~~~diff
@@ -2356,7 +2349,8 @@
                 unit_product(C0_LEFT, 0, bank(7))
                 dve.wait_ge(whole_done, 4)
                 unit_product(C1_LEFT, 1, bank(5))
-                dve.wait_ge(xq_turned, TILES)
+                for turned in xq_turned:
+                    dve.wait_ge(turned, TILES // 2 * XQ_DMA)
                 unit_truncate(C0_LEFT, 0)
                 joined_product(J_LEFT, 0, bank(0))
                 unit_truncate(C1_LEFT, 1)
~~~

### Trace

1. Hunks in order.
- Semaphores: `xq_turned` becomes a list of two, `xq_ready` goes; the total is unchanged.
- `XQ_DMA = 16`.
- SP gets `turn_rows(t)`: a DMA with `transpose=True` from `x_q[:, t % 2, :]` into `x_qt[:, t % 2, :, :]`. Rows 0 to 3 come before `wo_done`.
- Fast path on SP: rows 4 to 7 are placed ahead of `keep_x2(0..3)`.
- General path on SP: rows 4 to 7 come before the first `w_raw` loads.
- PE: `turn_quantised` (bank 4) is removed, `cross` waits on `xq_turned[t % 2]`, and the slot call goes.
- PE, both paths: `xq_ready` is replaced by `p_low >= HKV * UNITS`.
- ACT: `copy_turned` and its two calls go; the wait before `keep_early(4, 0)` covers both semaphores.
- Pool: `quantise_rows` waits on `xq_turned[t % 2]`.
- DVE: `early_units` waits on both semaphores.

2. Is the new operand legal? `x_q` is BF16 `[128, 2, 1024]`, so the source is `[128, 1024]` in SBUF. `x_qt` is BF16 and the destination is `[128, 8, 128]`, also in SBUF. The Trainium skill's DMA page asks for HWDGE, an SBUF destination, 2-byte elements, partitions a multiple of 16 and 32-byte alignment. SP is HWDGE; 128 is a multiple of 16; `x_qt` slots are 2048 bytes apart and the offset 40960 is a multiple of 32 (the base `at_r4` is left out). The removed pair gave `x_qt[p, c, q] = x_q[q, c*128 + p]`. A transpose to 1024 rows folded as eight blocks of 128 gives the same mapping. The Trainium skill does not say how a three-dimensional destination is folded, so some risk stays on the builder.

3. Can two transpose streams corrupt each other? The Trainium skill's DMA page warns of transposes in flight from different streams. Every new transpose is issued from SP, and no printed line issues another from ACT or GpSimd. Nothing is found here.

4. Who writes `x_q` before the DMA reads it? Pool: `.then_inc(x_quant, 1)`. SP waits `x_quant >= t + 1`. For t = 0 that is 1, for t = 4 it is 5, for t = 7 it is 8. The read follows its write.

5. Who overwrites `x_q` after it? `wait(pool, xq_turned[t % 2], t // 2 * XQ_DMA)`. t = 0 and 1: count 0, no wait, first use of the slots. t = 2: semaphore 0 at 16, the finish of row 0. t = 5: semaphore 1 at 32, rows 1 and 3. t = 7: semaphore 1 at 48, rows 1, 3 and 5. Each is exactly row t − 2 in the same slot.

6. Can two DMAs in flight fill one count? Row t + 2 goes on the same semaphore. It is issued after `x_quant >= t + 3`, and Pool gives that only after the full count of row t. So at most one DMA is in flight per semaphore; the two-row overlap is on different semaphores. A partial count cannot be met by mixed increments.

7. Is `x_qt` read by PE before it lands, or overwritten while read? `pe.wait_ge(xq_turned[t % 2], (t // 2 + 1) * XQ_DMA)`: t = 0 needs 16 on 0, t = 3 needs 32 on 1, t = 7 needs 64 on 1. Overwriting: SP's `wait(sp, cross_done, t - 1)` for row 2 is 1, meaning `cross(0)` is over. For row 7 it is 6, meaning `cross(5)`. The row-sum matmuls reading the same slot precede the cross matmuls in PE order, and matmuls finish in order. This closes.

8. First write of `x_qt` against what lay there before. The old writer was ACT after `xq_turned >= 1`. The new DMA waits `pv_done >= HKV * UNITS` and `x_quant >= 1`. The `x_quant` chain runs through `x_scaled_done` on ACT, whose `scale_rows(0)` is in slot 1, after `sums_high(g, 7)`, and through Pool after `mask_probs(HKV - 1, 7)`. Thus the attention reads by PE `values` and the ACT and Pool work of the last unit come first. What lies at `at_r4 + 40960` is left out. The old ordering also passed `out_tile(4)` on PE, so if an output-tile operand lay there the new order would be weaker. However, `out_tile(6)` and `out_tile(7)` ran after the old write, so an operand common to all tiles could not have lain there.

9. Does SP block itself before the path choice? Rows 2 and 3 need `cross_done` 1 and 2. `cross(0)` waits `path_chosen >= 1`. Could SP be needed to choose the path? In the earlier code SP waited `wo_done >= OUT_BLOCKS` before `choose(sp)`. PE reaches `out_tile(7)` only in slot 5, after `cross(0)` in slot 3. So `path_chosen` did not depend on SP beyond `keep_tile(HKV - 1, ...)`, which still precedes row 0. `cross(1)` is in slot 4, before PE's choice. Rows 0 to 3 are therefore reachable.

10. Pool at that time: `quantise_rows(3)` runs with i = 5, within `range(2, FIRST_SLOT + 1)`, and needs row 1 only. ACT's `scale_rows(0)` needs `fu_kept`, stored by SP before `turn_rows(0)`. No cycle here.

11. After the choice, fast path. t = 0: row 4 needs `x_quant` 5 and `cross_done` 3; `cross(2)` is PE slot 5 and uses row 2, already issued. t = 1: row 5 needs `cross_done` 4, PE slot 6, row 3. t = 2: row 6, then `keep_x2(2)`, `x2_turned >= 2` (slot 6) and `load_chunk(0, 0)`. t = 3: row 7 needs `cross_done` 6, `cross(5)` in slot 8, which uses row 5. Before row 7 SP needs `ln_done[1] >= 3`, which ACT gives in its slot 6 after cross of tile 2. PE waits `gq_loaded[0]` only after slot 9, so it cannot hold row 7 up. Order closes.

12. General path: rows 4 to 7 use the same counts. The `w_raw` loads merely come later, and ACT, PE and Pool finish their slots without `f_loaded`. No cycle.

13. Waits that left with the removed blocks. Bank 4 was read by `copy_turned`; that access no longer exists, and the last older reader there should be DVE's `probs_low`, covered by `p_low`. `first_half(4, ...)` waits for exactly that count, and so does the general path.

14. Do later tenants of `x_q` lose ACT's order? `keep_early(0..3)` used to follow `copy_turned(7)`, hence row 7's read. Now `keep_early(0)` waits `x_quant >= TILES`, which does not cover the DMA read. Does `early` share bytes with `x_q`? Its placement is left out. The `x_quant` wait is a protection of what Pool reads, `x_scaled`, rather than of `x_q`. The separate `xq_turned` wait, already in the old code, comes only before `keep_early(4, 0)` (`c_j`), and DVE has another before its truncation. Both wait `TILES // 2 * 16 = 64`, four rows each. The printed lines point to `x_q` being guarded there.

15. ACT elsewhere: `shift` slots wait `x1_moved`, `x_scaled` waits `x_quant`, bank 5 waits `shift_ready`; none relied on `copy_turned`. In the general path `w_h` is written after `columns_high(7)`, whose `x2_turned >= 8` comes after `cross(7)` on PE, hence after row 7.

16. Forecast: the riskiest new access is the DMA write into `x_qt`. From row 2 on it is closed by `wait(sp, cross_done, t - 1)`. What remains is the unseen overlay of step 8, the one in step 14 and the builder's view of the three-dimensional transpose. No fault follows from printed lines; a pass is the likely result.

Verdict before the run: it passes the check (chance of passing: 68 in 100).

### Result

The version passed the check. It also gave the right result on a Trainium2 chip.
::::::
Work request: Starting at the line above that contains "is replaced by", write out each line exactly until the line that contains "2. Is the new" has been written, and stop there.

Exercise solution:
- PE, both paths: `xq_ready` is replaced by `p_low >= HKV * UNITS`.
- ACT: `copy_turned` and its two calls go; the wait before `keep_early(4, 0)` covers both semaphores.
- Pool: `quantise_rows` waits on `xq_turned[t % 2]`.
- DVE: `early_units` waits on both semaphores.

2. Is the new operand legal? `x_q` is BF16 `[128, 2, 1024]`, so the source is `[128, 1024]` in SBUF. `x_qt` is BF16 and the destination is `[128, 8, 128]`, also in SBUF. The Trainium skill's DMA page asks for HWDGE, an SBUF destination, 2-byte elements, partitions a multiple of 16 and 32-byte alignment. SP is HWDGE; 128 is a multiple of 16; `x_qt` slots are 2048 bytes apart and the offset 40960 is a multiple of 32 (the base `at_r4` is left out). The removed pair gave `x_qt[p, c, q] = x_q[q, c*128 + p]`. A transpose to 1024 rows folded as eight blocks of 128 gives the same mapping. The Trainium skill does not say how a three-dimensional destination is folded, so some risk stays on the builder.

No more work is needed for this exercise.